Project source can be downloaded from https://github.com/khuan013/CS172-Crawler.git
- Kenneth Huang
- Tien Tran
This application uses the Twitter Streaming API to collect geolocated tweets and stores them in text files of 10MB each.
In order to run the program, you must have:
- Python 2.7
- Tweepy Twitter API library installed.
- lxml
Download the repository from https://github.com/khuan013/CS172-TwitterSearch.git
If on Unix/Linux, run the crawler.sh shellscript, and pass the number of tweets you want to search (if the number is 0, the crawler will go on untill it reaches 5 GB in data) and output directory name, which will execute the Python program.

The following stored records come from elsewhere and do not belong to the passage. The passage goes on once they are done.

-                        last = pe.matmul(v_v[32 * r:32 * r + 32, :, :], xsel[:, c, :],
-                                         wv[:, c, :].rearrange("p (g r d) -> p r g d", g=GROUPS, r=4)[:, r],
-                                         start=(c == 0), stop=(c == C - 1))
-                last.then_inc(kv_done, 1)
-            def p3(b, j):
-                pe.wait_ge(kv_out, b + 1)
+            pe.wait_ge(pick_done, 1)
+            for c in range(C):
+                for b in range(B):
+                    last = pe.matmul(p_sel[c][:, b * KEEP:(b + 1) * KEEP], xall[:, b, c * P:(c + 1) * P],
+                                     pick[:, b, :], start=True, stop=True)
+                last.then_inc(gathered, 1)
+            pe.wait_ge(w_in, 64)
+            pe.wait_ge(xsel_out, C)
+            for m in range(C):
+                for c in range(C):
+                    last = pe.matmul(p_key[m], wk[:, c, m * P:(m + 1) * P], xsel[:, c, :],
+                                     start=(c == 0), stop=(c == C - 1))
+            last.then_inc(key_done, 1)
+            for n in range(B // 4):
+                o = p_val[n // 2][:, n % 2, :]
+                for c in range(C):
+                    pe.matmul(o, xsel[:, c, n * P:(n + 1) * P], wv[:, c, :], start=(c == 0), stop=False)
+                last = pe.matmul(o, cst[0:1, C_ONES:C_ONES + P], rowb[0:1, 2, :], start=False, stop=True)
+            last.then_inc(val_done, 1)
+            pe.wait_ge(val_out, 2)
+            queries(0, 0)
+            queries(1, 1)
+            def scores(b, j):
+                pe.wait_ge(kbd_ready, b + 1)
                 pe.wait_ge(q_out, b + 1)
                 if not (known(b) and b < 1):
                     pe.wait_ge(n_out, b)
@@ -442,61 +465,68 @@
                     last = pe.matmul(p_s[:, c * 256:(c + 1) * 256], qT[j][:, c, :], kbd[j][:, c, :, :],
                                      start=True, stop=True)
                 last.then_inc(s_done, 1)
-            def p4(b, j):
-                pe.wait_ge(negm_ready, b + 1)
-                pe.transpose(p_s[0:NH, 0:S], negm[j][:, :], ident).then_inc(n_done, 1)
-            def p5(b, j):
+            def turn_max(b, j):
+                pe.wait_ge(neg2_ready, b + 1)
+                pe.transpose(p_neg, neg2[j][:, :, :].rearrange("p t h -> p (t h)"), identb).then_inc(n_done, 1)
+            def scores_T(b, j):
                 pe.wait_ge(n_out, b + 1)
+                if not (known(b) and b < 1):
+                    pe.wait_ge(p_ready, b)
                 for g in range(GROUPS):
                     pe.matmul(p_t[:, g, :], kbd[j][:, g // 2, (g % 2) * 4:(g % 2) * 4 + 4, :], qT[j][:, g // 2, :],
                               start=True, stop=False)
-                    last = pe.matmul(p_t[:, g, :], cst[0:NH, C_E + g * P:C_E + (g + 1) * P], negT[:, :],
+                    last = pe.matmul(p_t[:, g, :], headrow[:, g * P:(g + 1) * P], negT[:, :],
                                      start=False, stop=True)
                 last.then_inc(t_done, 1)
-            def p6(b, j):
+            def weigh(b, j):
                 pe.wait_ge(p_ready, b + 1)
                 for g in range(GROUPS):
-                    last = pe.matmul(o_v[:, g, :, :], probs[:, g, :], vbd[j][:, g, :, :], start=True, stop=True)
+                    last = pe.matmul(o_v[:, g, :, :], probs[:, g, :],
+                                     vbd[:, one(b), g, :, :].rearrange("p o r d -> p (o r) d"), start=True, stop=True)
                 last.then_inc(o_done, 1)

By default, the files are placed in /data and number of tweets are not limited.
Examples:
- ./crawler.sh [num-tweets] [output-dir]
- ./crawler.sh [num-tweets]
- ./crawler.sh
In order to run the program you must have the following installed:
- Eclipse for Java EE
- Apache Tomcat version 7.0
- Lucene version 3.7.2
- Download the repository from https://github.com/khuan013/CS172-TwitterSearch.git
- Put MyLucene.java and MySearch.jsp into your Eclipse project directory.
- If you already have twitter data, run MyLucene.java to create an index. Otherwise run the python program twitterGeo.py, refer to Part A documentation on how to use it.
- Once MyLucene.java finishes it will create a folder called testIndex. Put this folder at your Desktop directory.
- Run MySearch.jsp on the tomcat servers using Eclipse. This should bring up a webpage with a search bar.